● **What you have to do**:
The answer must be one number: how many lines in the data below include the string "unchanged".

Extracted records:
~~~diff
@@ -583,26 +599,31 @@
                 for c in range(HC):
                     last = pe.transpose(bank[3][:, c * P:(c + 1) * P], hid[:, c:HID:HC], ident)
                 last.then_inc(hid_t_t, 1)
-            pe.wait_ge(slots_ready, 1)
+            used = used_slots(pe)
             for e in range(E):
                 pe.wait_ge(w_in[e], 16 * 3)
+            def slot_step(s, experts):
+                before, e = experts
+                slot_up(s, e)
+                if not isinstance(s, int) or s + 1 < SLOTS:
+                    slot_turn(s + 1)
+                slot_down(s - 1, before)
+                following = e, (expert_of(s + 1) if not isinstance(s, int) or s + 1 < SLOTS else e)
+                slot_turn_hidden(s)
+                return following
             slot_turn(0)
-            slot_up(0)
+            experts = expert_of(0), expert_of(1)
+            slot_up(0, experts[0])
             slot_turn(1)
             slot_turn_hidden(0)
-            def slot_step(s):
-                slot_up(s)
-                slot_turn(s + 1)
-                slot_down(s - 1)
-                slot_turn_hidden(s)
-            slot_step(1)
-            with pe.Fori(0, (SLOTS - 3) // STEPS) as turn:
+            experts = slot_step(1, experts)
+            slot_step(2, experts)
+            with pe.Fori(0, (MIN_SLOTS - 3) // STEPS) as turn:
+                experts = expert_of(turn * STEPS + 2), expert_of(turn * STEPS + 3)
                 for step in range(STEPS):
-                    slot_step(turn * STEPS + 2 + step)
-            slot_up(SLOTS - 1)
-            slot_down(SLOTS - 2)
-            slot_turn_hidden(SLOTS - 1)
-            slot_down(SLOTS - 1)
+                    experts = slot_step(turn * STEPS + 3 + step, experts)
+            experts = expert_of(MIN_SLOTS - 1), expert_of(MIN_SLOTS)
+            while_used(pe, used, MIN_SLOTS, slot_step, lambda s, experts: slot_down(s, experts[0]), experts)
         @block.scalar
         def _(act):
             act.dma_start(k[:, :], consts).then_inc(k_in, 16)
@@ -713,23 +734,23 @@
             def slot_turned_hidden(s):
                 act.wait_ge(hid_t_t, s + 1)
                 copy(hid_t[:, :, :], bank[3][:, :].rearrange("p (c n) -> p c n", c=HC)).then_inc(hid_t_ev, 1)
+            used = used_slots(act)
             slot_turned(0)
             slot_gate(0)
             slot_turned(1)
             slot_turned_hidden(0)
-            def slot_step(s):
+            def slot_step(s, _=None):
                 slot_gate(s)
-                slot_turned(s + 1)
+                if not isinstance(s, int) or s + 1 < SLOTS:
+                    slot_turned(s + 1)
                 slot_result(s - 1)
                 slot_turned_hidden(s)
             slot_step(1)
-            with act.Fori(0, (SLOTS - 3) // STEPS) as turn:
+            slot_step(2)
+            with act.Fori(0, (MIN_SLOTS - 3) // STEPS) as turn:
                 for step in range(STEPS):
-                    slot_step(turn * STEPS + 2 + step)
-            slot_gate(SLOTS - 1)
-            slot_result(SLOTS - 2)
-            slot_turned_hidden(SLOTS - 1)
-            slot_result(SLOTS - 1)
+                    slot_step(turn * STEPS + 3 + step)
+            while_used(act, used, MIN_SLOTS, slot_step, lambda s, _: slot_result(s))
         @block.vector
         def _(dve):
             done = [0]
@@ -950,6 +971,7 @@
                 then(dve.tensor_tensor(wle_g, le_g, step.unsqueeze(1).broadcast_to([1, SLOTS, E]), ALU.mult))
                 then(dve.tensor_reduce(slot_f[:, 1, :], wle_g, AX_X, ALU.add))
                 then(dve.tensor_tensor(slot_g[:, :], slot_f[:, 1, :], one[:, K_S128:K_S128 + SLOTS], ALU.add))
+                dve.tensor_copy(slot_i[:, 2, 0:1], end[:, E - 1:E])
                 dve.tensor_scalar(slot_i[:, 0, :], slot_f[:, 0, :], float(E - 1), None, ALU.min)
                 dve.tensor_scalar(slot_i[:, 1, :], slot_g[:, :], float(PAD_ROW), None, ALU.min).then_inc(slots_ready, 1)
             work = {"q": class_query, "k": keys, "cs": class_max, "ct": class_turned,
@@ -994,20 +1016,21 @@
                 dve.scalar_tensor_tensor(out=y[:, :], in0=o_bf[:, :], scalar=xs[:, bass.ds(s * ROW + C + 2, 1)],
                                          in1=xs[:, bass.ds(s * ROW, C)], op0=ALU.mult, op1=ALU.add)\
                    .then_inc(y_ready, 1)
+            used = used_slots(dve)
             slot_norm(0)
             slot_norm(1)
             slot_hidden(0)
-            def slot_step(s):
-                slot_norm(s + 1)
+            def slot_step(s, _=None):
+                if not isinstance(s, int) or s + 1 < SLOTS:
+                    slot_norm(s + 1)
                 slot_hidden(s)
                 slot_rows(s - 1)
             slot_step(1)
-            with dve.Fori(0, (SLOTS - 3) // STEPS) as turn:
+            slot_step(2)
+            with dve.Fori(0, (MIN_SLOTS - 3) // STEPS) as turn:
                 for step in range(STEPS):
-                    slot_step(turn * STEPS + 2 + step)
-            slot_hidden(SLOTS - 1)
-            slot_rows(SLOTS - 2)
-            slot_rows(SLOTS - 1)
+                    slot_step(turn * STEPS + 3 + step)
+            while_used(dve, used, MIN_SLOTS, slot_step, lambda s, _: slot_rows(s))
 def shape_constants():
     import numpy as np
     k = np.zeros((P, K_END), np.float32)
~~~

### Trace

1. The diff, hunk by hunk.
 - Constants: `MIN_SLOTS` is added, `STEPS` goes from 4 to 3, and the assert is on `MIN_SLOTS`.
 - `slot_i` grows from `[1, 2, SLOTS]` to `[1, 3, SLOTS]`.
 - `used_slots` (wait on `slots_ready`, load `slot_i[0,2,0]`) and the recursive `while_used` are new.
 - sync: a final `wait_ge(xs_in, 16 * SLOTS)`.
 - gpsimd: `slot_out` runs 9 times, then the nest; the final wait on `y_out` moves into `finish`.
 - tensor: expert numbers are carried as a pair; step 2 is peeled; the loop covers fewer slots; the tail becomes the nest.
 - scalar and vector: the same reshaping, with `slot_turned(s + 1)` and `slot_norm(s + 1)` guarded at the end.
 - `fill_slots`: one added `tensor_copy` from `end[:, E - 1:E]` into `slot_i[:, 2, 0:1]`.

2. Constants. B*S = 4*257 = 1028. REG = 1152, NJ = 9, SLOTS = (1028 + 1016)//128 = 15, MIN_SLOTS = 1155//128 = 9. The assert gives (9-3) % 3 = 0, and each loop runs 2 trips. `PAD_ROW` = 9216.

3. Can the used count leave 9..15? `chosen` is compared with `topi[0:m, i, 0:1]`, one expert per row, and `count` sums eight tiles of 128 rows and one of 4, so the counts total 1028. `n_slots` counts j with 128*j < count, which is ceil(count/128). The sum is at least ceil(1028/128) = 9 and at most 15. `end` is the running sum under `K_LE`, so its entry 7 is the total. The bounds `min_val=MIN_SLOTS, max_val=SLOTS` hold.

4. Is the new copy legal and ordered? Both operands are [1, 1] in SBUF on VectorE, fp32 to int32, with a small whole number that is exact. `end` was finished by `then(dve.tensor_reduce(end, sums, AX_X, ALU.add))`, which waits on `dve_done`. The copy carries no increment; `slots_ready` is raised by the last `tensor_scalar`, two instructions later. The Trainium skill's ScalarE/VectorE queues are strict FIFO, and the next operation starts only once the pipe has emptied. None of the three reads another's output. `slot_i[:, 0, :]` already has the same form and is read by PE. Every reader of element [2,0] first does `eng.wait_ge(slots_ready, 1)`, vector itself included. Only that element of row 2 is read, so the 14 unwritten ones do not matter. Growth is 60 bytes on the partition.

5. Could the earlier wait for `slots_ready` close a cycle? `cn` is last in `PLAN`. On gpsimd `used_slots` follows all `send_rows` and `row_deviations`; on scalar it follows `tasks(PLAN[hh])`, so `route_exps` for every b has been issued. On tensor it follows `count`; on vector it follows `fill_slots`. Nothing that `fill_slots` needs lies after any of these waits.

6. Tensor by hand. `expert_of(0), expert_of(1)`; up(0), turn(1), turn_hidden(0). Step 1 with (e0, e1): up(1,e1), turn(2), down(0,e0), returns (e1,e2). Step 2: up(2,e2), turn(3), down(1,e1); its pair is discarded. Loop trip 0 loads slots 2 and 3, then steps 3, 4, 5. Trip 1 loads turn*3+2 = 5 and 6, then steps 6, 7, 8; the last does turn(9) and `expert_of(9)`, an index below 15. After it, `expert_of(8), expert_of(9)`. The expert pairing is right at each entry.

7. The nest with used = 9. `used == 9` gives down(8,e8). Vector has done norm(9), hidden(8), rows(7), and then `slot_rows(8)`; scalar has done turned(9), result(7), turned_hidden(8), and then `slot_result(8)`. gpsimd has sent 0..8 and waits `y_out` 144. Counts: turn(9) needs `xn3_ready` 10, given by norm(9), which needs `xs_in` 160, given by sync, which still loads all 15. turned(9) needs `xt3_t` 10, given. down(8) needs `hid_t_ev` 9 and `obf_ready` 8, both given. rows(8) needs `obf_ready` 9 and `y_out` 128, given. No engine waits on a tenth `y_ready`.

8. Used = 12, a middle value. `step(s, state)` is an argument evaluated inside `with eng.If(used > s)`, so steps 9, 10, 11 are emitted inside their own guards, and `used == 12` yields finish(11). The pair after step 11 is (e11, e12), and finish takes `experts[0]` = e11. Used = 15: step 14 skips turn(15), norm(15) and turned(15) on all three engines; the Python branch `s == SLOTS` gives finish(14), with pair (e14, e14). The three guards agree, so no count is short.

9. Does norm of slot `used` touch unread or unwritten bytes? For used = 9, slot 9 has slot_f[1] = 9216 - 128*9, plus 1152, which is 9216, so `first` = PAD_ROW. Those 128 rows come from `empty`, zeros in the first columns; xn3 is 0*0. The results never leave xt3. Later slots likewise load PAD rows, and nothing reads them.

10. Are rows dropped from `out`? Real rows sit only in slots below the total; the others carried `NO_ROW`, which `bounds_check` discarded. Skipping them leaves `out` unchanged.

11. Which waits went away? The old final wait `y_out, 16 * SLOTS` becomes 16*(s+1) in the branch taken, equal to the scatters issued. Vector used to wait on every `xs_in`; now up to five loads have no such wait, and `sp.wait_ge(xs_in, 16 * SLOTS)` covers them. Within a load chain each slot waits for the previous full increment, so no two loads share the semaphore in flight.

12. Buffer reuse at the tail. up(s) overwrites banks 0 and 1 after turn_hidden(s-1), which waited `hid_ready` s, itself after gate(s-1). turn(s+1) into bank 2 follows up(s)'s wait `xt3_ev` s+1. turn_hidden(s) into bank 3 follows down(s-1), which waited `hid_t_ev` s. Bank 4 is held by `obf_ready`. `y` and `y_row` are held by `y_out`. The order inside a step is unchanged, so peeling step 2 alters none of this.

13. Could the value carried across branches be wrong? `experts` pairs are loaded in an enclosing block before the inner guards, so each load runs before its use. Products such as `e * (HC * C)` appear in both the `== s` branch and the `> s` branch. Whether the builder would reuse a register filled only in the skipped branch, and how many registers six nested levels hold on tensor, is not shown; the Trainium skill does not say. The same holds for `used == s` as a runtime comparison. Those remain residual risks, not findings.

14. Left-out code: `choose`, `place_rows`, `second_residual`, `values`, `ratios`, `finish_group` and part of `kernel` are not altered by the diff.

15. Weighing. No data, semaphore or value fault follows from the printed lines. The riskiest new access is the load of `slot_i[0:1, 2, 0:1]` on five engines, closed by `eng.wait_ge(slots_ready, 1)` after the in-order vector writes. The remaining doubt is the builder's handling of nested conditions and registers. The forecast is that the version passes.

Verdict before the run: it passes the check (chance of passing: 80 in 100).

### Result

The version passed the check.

● **Expected answer**:
2